New polymers explore their application in gene therapy

(Nanowerk News) Speaking of materials is now talking about polymers. Many of the objects that surround us today would not exist, at least not as we know, without this type of macromolecules, which are the key players in numerous biological processes. For instance, the DNA instruction book of life is one of the most famous biopolymers.
The structure of polymeric materials is composed of repeating units that store information encoded on its chemical composition. This particular feature allows the application of polymers as models to mimic, or even influence, different biological processes.
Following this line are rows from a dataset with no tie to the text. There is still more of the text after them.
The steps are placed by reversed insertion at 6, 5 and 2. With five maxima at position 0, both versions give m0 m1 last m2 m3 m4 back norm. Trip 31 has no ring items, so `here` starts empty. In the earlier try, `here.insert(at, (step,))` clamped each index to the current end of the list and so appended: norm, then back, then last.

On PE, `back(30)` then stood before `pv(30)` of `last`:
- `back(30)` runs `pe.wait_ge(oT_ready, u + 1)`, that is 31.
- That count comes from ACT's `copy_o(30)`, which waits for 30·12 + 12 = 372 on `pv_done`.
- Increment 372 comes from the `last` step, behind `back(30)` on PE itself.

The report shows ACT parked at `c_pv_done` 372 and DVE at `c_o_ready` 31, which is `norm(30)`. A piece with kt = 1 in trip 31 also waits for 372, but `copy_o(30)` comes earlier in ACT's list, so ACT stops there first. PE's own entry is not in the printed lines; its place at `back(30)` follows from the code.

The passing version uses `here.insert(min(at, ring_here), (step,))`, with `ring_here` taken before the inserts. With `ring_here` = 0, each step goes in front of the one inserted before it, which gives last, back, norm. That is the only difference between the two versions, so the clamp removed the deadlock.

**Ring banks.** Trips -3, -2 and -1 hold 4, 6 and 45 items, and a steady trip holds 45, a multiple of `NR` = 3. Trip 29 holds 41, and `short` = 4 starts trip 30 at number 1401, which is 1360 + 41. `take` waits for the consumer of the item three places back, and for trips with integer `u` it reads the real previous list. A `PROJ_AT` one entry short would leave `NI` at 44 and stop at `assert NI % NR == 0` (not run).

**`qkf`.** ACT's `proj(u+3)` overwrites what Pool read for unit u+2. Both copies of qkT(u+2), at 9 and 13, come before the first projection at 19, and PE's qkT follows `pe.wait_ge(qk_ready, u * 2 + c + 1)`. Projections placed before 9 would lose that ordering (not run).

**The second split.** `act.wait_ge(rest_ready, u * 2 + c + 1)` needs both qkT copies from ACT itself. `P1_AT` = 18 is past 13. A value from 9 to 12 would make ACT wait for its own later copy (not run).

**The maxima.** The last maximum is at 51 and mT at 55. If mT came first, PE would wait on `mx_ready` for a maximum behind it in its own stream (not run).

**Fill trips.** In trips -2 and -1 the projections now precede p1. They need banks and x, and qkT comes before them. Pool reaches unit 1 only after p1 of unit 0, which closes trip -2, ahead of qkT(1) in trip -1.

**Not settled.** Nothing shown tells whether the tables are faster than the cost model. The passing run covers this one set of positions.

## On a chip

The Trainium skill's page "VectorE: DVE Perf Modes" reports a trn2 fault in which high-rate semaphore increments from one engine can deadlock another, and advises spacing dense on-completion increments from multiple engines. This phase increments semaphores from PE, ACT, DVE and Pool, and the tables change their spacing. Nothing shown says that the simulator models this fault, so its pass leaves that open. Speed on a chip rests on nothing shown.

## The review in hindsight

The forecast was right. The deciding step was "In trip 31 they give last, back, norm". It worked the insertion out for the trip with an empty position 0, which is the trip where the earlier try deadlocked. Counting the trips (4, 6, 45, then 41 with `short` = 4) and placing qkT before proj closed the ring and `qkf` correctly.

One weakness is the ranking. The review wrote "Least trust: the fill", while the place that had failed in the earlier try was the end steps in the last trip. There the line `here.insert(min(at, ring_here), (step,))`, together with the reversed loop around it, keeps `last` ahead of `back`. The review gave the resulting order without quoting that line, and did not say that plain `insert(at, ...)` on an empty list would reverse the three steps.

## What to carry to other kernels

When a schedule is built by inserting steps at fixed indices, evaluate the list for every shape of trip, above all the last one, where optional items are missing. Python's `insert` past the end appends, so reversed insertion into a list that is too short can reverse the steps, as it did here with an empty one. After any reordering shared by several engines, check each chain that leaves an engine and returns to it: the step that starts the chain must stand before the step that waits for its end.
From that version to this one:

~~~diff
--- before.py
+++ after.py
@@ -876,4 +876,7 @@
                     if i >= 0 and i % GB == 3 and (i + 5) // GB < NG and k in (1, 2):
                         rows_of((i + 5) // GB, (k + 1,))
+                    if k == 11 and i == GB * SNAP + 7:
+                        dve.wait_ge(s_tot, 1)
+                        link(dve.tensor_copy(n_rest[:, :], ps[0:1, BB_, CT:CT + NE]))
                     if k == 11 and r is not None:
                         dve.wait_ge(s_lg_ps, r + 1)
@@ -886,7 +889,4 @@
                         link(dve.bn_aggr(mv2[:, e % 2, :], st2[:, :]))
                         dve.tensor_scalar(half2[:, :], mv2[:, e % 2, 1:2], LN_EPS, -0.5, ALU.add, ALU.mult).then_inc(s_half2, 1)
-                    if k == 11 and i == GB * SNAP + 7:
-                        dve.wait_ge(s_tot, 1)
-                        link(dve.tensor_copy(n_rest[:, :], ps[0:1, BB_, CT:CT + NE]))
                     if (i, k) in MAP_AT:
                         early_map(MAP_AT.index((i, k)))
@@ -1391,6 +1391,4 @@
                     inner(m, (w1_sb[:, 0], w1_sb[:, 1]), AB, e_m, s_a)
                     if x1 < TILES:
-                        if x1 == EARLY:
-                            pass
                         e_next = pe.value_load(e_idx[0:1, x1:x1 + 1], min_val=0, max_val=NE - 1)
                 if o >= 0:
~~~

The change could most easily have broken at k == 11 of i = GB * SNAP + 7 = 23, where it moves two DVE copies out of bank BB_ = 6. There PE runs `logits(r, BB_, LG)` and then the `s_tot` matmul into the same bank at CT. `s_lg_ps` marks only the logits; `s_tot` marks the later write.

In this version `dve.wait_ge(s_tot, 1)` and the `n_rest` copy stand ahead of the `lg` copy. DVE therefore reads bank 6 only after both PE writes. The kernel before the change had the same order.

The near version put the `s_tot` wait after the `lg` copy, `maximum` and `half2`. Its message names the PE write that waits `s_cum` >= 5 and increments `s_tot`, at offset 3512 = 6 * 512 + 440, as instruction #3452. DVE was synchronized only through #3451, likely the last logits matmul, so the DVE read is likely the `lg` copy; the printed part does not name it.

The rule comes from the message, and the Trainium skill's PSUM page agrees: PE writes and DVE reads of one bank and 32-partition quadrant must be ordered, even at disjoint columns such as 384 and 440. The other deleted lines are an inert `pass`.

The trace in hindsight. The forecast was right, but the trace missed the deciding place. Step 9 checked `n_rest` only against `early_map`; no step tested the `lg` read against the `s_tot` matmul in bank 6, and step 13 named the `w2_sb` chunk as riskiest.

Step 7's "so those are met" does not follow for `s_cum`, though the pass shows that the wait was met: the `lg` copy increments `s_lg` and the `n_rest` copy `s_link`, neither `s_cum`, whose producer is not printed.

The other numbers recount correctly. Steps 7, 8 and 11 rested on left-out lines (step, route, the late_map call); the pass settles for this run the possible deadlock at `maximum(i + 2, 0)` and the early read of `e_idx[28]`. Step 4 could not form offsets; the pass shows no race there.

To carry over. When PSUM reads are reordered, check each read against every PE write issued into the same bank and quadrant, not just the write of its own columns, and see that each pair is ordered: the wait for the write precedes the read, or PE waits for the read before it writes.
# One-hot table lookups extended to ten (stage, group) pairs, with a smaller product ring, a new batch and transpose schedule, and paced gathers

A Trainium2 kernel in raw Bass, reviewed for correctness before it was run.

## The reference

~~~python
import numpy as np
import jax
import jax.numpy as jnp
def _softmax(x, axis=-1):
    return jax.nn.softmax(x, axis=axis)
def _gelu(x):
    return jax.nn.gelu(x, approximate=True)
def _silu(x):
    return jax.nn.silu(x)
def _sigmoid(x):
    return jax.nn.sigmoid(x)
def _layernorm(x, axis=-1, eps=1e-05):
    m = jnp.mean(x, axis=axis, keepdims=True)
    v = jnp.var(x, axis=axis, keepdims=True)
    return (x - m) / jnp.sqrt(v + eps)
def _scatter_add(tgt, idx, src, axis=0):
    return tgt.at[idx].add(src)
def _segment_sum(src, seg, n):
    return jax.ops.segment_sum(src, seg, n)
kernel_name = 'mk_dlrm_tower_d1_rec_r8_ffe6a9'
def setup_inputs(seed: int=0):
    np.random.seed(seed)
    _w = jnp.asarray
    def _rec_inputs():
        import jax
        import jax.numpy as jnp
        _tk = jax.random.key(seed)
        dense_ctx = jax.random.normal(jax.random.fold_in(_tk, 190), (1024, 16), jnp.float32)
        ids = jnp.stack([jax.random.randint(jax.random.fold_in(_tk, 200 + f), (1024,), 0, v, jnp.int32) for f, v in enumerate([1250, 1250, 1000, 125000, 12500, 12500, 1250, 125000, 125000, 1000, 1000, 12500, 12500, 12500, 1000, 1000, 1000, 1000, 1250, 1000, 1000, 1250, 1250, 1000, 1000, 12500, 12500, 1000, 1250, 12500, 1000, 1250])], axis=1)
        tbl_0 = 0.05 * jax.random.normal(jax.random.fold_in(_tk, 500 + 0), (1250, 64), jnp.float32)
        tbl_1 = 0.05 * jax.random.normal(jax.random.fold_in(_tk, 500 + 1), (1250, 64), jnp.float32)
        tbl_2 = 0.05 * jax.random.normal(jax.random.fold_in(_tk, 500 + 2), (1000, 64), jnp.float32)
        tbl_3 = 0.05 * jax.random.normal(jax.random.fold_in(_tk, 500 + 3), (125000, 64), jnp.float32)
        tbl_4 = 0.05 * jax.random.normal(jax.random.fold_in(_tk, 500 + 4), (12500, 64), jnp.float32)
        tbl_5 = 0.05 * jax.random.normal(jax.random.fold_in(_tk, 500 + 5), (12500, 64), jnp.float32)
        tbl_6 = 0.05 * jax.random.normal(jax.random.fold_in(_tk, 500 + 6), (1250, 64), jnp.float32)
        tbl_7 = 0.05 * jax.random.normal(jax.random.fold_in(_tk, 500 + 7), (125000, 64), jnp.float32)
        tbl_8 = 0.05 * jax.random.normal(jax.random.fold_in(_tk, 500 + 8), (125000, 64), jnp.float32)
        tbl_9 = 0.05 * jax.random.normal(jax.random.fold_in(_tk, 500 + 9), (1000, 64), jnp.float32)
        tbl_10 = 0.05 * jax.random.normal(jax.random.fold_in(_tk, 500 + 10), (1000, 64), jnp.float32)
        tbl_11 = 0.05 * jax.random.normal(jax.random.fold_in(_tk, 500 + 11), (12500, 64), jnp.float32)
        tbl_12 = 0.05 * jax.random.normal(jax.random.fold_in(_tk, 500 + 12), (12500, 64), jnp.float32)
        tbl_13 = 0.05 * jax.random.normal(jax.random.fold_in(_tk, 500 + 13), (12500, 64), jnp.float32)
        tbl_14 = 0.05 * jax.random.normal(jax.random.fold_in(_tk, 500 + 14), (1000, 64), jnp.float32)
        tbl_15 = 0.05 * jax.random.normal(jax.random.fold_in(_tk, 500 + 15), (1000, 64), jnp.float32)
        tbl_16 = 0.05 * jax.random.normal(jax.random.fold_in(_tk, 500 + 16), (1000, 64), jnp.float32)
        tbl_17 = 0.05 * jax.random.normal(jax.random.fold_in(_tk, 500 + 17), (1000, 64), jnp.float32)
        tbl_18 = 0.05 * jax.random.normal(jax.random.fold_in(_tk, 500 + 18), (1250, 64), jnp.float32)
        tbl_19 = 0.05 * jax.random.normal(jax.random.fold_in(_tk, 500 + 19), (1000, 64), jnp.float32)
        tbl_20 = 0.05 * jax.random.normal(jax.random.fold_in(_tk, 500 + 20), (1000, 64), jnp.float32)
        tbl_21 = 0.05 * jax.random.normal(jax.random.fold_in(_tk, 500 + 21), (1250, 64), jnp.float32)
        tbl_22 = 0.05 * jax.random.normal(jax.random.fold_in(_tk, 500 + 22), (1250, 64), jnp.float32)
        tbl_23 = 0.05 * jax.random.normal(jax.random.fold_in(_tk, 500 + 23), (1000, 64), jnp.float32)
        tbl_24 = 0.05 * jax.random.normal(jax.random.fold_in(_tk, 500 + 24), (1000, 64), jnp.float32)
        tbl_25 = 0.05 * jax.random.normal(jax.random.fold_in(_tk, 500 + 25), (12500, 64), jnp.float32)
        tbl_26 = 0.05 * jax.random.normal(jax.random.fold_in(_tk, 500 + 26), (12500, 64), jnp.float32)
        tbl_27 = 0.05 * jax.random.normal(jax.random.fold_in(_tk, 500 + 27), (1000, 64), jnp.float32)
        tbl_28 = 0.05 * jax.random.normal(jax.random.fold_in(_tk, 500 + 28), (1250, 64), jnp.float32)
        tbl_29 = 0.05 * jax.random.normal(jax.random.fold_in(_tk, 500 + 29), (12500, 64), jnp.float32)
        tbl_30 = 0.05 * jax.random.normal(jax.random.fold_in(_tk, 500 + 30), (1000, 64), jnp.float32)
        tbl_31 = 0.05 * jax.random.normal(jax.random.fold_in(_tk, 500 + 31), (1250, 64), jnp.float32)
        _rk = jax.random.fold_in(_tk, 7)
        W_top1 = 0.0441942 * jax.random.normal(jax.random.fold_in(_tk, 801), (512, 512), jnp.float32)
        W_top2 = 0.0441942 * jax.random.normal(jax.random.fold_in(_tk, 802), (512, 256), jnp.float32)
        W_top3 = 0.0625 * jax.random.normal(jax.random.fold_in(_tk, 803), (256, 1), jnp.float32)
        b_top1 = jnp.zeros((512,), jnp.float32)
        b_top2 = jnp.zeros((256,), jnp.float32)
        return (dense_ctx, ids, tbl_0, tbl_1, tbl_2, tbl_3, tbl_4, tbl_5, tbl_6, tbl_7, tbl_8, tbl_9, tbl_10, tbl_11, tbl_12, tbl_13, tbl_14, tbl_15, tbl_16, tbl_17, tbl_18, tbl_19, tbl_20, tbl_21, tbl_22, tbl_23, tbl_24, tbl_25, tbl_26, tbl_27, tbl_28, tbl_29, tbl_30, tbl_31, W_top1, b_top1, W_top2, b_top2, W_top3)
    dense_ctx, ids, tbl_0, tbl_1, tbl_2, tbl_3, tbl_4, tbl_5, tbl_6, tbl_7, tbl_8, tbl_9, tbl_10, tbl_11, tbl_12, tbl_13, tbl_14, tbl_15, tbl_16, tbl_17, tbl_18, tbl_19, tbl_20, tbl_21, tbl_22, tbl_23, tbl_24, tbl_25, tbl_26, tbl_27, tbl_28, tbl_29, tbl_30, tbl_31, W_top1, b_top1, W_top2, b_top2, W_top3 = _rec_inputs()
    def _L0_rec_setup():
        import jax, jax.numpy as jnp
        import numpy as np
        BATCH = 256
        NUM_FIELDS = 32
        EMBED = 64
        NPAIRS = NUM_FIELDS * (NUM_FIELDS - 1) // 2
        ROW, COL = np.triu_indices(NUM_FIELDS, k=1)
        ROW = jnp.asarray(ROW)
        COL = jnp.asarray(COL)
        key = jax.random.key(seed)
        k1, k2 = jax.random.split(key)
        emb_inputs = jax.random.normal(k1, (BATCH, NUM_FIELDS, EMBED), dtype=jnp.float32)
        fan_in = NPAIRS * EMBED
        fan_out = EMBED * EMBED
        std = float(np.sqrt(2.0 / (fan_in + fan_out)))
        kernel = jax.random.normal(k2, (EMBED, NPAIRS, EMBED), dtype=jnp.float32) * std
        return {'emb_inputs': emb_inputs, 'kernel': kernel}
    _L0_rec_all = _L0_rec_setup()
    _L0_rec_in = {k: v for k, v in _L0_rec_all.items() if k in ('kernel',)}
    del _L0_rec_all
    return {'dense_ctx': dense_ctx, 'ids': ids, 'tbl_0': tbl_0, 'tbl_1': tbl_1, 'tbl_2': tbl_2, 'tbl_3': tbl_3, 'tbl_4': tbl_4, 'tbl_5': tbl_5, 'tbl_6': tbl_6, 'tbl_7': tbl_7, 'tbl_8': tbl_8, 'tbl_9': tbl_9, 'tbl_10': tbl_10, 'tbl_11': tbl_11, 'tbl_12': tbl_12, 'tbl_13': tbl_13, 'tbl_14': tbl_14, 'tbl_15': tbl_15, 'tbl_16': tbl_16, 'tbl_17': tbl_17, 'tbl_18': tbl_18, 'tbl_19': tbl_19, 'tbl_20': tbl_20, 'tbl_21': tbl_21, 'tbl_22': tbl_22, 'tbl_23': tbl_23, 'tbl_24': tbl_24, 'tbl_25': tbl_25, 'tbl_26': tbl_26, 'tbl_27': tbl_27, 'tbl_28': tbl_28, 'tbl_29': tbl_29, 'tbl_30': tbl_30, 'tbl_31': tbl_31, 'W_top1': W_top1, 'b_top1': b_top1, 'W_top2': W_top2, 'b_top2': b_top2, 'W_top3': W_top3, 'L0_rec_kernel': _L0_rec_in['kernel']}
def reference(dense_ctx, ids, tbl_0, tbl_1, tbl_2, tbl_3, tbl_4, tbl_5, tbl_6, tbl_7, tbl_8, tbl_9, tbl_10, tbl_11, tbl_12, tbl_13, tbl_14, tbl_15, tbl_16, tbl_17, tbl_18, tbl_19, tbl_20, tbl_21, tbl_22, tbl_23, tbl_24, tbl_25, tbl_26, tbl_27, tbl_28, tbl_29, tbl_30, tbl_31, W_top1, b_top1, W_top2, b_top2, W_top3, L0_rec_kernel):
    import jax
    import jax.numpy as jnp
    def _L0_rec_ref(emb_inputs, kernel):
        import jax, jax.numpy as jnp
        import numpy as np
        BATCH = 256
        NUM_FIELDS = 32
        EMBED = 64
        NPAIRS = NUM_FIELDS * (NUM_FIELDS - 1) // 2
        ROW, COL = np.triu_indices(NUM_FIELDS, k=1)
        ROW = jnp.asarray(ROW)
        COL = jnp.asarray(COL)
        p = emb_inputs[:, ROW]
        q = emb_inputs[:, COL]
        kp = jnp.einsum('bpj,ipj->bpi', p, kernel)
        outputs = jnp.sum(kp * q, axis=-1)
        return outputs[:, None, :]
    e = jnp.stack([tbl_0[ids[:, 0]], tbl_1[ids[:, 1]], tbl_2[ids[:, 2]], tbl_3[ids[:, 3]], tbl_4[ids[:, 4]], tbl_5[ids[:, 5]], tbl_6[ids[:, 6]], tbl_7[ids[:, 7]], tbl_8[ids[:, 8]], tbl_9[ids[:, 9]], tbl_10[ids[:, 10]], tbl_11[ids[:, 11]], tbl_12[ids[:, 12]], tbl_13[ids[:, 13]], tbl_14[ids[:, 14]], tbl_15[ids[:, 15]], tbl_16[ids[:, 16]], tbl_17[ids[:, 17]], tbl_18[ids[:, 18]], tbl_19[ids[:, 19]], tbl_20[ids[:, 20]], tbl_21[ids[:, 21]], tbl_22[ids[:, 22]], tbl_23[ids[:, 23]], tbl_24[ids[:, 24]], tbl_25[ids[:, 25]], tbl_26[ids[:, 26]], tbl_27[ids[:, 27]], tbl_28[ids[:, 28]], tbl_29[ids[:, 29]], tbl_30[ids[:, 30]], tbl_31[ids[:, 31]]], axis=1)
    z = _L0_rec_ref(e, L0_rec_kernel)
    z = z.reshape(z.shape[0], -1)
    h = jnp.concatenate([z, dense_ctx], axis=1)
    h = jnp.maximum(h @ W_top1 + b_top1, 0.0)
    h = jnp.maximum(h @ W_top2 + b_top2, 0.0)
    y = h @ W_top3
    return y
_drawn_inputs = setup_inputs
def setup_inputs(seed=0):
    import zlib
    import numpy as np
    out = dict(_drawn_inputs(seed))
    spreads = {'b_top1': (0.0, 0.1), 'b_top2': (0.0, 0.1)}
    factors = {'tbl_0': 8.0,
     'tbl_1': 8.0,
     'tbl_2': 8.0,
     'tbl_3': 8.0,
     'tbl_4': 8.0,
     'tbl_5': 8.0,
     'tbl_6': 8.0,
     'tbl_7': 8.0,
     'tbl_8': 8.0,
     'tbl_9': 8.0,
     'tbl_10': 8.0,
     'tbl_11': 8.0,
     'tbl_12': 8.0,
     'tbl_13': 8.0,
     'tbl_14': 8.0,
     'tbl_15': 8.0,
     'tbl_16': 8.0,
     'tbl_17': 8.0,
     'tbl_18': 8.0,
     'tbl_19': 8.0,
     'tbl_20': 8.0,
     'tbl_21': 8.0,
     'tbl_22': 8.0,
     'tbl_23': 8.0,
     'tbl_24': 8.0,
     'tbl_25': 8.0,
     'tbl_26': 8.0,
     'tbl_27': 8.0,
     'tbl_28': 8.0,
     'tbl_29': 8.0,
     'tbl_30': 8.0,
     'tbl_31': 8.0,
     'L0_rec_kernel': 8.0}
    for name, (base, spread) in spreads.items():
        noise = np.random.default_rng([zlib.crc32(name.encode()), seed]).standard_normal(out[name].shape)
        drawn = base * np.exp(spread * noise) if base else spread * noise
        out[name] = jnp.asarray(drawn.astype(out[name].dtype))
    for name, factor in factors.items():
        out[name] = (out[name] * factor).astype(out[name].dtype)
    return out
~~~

With this in mind, a team of scientists led by the CiQUS researcher and ERC granted, Javier Montenegro, in collaboration with Dr. Fernandez-Trillo (University of Birmingham) has now described the modification of a polymer library for the activation of its membrane transport capabilities. This particular polymer is used to transport nucleotides across the cell membrane. The new protocol allows the in situ activation of the polymer through dynamic chemical reactions under physiological conditions (i.e. in the presence of water) and without any purification or isolation steps.
Using this methodology, the researchers have activated polymers for the transport of DNA through lipid bilayers. This protocol allowed a very quick and straightforward screening of different activated polymers, allowing the identification of new candidates for the delivery of small interfering RNA (siRNA).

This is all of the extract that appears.